- Railway station in 2026

General information
- Location: Otmuchów, Opole Voivodeship Poland
- Owner: Polish State Railways
- Lines: Katowice–Legnica; Otmuchów–Dziewiętlice; Otmuchów–Przeworno;
- Platforms: 2
- Tracks: 3
- Train operators: PKP Intercity; Polregio;

Construction
- Architectural style: Rundbogenstil

History
- Opened: 1874
- Closed: 2010 (passenger traffic)
- Former names: Ottmachau (before 1945); Odmuchów (before 1946);

= Otmuchów railway station =

Railway station in Poland

Otmuchów is a railway station in Otmuchów, Nysa County, within the Opole Voivodeship in southern Poland.
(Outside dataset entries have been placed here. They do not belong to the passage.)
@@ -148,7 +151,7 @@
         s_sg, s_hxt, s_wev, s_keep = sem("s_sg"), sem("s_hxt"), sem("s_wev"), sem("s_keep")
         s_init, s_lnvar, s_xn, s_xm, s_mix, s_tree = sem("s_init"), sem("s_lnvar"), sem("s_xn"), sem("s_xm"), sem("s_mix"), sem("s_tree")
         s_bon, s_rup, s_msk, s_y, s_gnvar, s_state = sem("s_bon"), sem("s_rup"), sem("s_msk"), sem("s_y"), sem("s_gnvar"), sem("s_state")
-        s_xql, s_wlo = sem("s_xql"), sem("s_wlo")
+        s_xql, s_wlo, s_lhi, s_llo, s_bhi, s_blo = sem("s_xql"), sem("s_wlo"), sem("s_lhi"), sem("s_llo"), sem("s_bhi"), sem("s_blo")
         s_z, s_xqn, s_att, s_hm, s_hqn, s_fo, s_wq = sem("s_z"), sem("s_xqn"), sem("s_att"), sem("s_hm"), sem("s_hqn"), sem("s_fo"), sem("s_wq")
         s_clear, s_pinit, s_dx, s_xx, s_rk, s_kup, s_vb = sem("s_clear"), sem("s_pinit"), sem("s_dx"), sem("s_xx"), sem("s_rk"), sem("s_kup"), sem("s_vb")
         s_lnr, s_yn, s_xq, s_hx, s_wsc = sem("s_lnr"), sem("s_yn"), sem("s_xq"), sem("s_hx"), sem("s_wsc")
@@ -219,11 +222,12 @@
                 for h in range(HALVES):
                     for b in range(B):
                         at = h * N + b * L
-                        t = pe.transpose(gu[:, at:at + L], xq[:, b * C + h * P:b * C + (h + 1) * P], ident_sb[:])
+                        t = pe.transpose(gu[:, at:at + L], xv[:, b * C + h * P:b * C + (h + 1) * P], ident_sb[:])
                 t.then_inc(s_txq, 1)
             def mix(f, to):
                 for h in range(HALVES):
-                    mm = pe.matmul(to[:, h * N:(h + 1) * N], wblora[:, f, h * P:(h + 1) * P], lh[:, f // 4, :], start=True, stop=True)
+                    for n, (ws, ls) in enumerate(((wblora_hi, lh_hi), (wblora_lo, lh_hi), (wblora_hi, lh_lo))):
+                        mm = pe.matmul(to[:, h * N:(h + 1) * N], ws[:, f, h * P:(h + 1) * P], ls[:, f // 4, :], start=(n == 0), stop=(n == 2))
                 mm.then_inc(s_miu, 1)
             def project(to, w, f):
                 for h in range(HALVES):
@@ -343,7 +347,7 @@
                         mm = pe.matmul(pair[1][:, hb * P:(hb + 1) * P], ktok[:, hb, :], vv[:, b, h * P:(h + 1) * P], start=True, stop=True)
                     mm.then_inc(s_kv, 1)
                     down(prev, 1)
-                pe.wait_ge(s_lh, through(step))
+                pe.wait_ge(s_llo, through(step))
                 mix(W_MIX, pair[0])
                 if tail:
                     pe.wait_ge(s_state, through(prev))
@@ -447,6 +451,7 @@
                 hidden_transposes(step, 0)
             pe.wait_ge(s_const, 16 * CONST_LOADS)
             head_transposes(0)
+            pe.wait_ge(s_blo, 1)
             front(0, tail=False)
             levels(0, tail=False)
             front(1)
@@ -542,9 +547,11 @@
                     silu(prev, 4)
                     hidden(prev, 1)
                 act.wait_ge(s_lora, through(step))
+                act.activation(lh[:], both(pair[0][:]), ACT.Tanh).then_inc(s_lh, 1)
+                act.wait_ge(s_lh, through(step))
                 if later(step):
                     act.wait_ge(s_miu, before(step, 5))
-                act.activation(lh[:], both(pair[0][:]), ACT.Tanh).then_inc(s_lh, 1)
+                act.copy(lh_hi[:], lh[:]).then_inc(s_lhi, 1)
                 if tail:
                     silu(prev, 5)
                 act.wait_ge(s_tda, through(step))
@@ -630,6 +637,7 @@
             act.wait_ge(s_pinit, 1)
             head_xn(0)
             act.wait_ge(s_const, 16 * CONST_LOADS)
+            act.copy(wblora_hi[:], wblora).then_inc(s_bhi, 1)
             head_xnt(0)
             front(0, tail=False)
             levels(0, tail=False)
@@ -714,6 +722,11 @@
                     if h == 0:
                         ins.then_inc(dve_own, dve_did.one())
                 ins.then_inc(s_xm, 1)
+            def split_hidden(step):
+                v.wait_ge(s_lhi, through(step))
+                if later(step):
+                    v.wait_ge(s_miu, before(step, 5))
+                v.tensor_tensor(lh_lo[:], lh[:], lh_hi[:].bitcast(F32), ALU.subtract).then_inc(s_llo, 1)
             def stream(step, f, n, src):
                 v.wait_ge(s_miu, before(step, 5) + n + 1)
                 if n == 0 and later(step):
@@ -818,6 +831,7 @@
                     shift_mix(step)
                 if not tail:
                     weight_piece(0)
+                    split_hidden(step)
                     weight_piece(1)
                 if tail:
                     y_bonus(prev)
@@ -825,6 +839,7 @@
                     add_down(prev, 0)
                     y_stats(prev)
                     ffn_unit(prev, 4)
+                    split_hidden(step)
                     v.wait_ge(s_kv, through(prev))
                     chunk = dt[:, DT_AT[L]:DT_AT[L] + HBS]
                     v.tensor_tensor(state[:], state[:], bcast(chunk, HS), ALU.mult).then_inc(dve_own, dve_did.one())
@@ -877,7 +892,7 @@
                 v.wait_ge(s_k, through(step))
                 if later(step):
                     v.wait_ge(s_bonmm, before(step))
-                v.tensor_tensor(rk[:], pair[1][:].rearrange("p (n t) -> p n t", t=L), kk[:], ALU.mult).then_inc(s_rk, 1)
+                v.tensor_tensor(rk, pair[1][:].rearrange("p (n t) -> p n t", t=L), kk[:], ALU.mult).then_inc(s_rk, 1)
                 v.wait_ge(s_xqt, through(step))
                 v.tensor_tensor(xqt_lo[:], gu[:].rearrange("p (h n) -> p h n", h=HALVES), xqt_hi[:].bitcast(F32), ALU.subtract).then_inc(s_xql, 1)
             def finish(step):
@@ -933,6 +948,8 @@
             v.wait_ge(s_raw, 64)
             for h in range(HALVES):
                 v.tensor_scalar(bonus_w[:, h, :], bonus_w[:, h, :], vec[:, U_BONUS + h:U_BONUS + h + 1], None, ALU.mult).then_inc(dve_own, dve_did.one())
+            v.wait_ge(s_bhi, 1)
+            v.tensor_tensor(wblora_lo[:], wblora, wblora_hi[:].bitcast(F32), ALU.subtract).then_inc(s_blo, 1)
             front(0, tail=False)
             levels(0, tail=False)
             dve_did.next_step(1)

The railway station was opened in 1874. Between 2009 and 2010, on the railway station, no passenger traffic was operated there.

== Passenger traffic ==
In 2022, the daily passenger exchange at the station was 19 to 51 passengers.

== Infrastructure ==
The railway station is divided into 3 parts: the warehouse section, there used to be a warehouse there, but currently there are rooms with other uses (e.g., luggage storage), the passenger section: there was a waiting room, a timetable (visible), a ticket office (one or two windows, most likely only 1), and a table with a chair, which remains inside today, and the residential section: the rooms have windows barricaded from the inside. The station building is partially inhabited, the entrance is from the street side, and the apartments are only on the upper floor.

There are 3 platforms. The first, located at the station, is made of paving stones and has a wooden shelter above it, which appears to be renovated. It is a single-edged platform and is out of service, as indicated by the no-entry sign on the track along the edge. The second is the main station platform; it is an island platform, also made of paving stones, and has a well-maintained, newly painted shelter above it. Currently, it is the only platform in use. The third platform is used temporary, the access to it is across the track.